- Born: Carl Ivan Danielsson 13 August 1880 Le Havre, France
- Died: 21 July 1963 (aged 83) Nogaredo, Italy
- Education: Uppsala University
- Occupation: Diplomat
- Years active: 1903–1945
- Spouse(s): Ella Langaard ​ ​(m. 1911; div. 1944)​ Josefine Maria Lodron-Laterano ​ ​(m. 1945)​
- Children: 2
- Relatives: Christian Langaard (father-in-law) Knut Christian Langaard (brother-in-law)

= Ivan Danielsson =

Swedish diplomat (1880–1963)

Carl Ivan Danielsson (13 August 1880 – 21 July 1963) was a Swedish diplomat who served in the Swedish foreign service for more than four decades. He held a succession of diplomatic posts across Europe and the Middle East, including as Sweden's envoy to Spain and Portugal, Austria and Hungary, Egypt, and Hungary. He also served as chargé d'affaires in Kristiania and Warsaw and held senior positions at Swedish legations in Berlin and Copenhagen.

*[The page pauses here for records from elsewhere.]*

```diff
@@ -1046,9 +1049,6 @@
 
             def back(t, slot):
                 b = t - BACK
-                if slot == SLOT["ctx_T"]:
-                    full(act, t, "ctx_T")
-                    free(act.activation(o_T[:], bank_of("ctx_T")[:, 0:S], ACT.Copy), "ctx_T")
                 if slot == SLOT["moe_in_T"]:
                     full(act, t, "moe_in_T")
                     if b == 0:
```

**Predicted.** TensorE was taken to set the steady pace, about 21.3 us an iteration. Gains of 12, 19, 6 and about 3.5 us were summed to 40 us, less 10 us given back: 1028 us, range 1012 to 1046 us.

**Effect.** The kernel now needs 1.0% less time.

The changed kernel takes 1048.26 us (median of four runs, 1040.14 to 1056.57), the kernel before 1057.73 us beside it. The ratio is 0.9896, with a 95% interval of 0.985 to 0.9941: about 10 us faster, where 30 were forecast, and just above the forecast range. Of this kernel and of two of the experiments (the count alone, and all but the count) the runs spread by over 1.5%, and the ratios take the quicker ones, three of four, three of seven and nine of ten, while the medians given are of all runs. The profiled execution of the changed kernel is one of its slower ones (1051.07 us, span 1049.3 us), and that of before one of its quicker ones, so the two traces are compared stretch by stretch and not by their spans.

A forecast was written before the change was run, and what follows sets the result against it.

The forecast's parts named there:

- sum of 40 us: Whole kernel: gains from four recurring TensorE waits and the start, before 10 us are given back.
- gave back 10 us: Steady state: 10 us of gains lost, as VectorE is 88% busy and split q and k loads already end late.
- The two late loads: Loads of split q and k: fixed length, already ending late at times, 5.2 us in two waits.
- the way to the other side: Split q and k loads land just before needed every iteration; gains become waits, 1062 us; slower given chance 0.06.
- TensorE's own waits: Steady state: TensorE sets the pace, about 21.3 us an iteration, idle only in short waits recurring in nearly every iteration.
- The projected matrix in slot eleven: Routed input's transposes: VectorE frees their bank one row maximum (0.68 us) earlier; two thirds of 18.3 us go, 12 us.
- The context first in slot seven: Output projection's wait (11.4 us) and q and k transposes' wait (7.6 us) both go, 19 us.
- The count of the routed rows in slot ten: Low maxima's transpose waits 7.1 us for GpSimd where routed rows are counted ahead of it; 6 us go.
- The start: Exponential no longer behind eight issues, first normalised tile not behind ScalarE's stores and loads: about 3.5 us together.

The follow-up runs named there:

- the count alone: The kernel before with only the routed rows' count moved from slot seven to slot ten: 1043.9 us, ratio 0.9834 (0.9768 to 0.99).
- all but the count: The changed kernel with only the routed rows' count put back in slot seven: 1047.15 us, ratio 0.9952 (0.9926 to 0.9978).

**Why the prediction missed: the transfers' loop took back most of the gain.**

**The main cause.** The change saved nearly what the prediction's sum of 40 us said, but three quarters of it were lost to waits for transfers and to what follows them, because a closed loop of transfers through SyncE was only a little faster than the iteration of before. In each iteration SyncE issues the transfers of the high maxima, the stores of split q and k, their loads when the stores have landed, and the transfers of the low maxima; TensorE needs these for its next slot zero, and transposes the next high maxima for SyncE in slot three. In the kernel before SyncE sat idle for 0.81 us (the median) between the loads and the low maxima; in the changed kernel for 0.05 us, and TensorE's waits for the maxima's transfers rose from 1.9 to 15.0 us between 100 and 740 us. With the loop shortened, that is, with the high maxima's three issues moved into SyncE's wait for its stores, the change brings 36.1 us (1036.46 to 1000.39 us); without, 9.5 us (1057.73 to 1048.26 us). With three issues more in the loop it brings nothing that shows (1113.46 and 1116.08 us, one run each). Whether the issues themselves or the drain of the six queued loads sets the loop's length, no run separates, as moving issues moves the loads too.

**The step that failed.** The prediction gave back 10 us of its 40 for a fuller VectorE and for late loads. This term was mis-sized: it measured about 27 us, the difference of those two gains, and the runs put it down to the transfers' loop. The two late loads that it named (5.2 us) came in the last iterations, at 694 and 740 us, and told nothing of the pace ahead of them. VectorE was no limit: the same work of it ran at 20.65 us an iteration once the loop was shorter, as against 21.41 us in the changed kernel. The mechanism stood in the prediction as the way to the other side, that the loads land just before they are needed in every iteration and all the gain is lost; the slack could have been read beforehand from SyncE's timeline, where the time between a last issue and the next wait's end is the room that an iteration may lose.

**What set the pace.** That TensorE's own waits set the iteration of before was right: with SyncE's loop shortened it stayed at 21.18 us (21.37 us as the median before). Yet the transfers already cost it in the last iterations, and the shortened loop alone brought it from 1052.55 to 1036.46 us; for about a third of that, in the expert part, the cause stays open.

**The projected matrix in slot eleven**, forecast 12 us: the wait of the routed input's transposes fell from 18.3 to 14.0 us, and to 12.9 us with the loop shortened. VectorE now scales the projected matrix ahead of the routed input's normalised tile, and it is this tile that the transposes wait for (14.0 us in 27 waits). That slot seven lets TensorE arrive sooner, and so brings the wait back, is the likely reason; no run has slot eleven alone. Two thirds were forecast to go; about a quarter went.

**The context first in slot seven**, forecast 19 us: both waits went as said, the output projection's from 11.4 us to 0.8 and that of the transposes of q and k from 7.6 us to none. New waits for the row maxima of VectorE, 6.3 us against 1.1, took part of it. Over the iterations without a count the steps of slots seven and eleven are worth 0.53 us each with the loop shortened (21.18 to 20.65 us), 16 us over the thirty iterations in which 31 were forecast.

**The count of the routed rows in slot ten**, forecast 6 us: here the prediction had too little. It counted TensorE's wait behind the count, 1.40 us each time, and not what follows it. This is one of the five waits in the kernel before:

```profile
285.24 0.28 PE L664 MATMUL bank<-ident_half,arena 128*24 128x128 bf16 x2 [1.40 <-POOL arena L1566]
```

Danielsson spent much of the interwar period in Spain, where he closely followed the country's political upheavals from the final years of the dictatorship of Miguel Primo de Rivera, through the fall of the monarchy and the establishment of the Second Spanish Republic. His frequent and detailed reports to the Swedish Ministry for Foreign Affairs provide an important contemporary record of Swedish diplomatic assessments of Spanish politics during the late 1920s and 1930s. He also reported extensively on political unrest, the Spanish Civil War, and the country's changing relations between monarchists, republicans, socialists, and other political movements.

During the Second World War, Danielsson served as Swedish envoy to Hungary and head of the Swedish legation in Budapest from 1942 to 1945. Following the German occupation of Hungary in 1944 and the subsequent persecution and deportation of Hungarian Jews, the Swedish legation became involved in humanitarian efforts to protect Jews threatened by The Holocaust. Danielsson worked alongside diplomats including Raoul Wallenberg and Per Anger, under whose direction and within whose wider mission the legation participated in issuing protective documents and providing assistance to people at risk. During the final stages of the Siege of Budapest, Danielsson was briefly detained by Soviet forces before making his way back to Sweden in April 1945.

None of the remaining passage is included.